Home > Knowledge > Content
Failure Forms and Design Constraints of SKF Imported Bearing
Jan 21, 2019

The common failure modes of SKF imported bearings are as follows:

1. Fatigue pitting

Practice has proved that most bearings with proper lubrication and sealing, installation and maintenance conditions are normal, because the rolling bodies roll along the ring, there are varying contact stresses in the surface of the contacting objects. After a certain number of cycles, this stress will lead to micro-cracks in the lower surface. The micro-cracks are extruded by the lubricating oil infiltrated into them and cause pitting corrosion.

2. Plastic Deformation

Under the action of excessive static load and impact load, uneven plastic deformation pits appear on the rolling body or raceway of ring. This often happens in bearings with very low rotational speed or swing.

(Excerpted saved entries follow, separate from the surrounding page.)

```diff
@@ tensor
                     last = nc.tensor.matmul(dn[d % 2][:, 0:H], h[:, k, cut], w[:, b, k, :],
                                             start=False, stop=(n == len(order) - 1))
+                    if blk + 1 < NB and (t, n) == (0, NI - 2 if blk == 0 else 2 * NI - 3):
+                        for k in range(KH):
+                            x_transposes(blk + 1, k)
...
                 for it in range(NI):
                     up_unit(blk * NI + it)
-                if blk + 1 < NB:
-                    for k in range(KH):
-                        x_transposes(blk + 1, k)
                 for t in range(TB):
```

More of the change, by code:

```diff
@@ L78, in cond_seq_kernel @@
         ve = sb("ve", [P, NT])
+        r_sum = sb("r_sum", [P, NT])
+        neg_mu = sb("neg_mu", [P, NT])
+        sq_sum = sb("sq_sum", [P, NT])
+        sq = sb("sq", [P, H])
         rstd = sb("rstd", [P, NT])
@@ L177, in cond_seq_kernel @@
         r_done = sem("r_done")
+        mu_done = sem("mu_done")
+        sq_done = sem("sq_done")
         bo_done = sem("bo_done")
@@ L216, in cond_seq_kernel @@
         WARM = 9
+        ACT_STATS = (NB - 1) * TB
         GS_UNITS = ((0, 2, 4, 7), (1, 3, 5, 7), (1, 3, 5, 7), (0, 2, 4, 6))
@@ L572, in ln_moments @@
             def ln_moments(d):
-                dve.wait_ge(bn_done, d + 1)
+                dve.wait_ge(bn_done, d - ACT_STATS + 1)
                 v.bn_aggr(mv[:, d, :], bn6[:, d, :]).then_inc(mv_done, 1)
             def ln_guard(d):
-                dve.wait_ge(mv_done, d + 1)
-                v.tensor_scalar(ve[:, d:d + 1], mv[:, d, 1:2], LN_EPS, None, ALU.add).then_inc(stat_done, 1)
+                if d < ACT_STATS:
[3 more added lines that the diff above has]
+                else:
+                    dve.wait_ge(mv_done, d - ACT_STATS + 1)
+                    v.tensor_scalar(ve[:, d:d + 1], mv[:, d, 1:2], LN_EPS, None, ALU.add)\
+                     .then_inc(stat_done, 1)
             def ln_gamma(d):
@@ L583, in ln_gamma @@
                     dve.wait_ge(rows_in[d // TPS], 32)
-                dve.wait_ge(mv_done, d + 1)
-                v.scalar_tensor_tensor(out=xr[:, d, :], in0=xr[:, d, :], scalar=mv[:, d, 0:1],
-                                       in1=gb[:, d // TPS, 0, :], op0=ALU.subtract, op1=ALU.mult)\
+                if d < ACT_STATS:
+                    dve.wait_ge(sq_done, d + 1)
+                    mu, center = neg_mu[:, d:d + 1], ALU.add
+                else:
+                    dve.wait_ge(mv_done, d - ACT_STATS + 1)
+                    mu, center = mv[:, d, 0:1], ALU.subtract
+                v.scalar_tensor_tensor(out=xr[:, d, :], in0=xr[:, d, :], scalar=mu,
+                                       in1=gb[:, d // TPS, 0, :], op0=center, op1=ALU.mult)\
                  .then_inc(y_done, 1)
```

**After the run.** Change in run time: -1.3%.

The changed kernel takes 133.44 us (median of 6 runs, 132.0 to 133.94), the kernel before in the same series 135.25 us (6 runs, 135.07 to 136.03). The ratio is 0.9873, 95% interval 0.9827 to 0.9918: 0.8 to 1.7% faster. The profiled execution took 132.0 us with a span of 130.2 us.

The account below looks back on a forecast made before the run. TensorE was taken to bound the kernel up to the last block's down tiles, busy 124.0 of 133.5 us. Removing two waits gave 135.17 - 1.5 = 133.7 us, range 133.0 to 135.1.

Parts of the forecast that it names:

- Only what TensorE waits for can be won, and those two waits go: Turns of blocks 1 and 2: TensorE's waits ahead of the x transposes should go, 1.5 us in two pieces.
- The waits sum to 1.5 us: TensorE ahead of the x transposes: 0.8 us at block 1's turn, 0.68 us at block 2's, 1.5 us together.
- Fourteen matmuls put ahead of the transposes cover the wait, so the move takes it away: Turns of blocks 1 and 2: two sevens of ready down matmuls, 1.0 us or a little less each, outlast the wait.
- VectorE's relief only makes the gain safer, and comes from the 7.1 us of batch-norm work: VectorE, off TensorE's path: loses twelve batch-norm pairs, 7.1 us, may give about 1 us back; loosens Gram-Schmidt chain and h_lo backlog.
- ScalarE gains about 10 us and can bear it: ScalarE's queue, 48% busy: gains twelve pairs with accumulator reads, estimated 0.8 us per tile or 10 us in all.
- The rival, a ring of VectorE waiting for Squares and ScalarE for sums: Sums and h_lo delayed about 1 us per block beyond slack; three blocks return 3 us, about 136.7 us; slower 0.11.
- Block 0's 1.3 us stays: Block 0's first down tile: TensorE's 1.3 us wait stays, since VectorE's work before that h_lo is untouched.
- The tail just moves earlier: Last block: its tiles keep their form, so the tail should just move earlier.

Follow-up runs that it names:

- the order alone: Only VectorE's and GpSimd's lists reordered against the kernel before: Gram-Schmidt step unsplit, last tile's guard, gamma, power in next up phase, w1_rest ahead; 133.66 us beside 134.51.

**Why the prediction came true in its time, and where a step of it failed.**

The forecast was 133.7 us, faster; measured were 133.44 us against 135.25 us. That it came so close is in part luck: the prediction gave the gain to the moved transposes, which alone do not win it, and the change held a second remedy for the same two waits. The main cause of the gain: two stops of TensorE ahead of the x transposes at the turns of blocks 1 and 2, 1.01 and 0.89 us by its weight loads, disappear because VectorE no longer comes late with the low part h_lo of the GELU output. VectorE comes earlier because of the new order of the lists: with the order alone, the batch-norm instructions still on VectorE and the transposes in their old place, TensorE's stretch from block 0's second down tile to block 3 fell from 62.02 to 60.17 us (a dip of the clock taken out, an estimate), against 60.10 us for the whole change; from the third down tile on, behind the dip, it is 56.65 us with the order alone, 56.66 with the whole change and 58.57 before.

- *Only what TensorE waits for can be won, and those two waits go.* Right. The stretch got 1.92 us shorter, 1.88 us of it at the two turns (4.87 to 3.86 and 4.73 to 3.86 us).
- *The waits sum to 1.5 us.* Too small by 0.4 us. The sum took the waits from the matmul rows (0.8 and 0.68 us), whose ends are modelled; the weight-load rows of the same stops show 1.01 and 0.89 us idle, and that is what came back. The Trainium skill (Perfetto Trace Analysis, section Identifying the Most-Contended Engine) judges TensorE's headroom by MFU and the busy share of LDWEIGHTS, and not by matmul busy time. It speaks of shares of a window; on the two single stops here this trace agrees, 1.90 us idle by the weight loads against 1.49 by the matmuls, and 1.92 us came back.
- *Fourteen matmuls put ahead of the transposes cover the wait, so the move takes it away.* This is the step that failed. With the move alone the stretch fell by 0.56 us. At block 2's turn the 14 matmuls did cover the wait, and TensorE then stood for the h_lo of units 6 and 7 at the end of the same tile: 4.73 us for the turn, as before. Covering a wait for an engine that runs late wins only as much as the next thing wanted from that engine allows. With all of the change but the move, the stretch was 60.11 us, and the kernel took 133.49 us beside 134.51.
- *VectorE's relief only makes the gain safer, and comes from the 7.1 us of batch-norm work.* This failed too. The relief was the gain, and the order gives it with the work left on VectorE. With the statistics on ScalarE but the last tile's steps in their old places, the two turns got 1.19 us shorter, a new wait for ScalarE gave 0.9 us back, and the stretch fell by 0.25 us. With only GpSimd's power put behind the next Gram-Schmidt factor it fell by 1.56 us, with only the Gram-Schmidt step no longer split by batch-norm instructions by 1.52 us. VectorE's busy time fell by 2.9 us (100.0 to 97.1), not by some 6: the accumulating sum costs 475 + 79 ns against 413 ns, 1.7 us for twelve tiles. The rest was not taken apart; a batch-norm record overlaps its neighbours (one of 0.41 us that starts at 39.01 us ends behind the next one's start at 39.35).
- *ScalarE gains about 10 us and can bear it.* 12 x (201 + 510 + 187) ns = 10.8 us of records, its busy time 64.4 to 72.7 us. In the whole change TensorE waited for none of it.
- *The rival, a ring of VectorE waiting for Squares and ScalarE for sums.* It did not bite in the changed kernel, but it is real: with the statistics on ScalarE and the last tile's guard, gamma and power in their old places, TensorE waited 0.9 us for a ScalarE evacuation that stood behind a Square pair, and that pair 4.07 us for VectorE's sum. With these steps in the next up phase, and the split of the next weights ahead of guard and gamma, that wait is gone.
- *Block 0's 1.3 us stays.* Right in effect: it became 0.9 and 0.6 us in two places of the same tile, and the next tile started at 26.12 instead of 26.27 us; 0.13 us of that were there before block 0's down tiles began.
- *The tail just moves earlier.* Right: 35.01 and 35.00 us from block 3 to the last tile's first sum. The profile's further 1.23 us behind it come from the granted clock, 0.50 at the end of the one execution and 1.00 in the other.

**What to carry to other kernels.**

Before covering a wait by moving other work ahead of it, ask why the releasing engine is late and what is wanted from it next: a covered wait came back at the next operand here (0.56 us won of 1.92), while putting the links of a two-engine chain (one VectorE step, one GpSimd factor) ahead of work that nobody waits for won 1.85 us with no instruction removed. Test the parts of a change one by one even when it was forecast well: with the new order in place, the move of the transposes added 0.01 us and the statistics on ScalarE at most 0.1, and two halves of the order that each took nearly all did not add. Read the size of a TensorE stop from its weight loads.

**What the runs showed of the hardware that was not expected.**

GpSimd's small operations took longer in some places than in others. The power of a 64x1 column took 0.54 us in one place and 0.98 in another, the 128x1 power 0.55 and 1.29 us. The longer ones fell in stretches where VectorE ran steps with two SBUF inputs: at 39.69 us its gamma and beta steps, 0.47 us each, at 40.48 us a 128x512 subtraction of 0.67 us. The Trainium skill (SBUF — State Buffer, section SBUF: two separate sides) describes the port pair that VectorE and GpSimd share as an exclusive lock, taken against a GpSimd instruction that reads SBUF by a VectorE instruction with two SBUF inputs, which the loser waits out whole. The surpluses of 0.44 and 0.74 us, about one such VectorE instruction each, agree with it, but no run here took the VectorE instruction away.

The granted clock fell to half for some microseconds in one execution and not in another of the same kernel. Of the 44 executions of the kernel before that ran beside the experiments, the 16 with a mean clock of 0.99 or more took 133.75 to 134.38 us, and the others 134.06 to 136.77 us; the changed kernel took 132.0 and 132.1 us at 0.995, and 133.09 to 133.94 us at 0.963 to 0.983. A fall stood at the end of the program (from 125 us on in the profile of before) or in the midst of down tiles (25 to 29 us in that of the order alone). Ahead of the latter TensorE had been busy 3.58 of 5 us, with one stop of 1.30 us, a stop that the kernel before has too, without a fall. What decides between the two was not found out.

3. Abrasive Wear and Adhesive Wear

SKF imported bearings are prone to abrasive wear when working under unreliable seal and dusty operation conditions. Usually there is sliding friction between the rolling body and the ring, especially between the rolling body and the cage. If the lubrication is not good and the heating is serious, it may temper the rolling body, or even cause bonding wear. The higher the speed, the worse the wear.

In addition, due to abnormal installation, disassembly and operation will also cause damage to bearing components such as rupture, which should be avoided.

The main design constraints to be met during verification are to avoid bearing failure, so as to ensure that the bearings can work normally within the prescribed time limit. Generally, the main failure modes of bearings are different under different working conditions. For bearings running at medium speed, the main failure mode is fatigue pitting corrosion. Design constraints are to ensure that bearings have sufficient fatigue life and should be checked and calculated according to fatigue life. For high-speed bearings, excessive wear and burns often occur due to high heating. Design constraints should not only ensure that bearings have sufficient fatigue life, but also limit their rotational speed to no more than the limit value, that is to say, in addition to high-speed bearings. In addition to life calculation, the limit speed of bearings must be checked. For bearings with no rotation or very low rotation speed, the main failure mode is to produce excessive plastic deformation. Design constraints are to prevent excessive plastic deformation, which requires static strength checking calculation.

In addition, the design of the bearing combination structure is reasonable, to ensure adequate lubrication and reliable sealing, which is very important to improve the life of bearings and ensure normal work.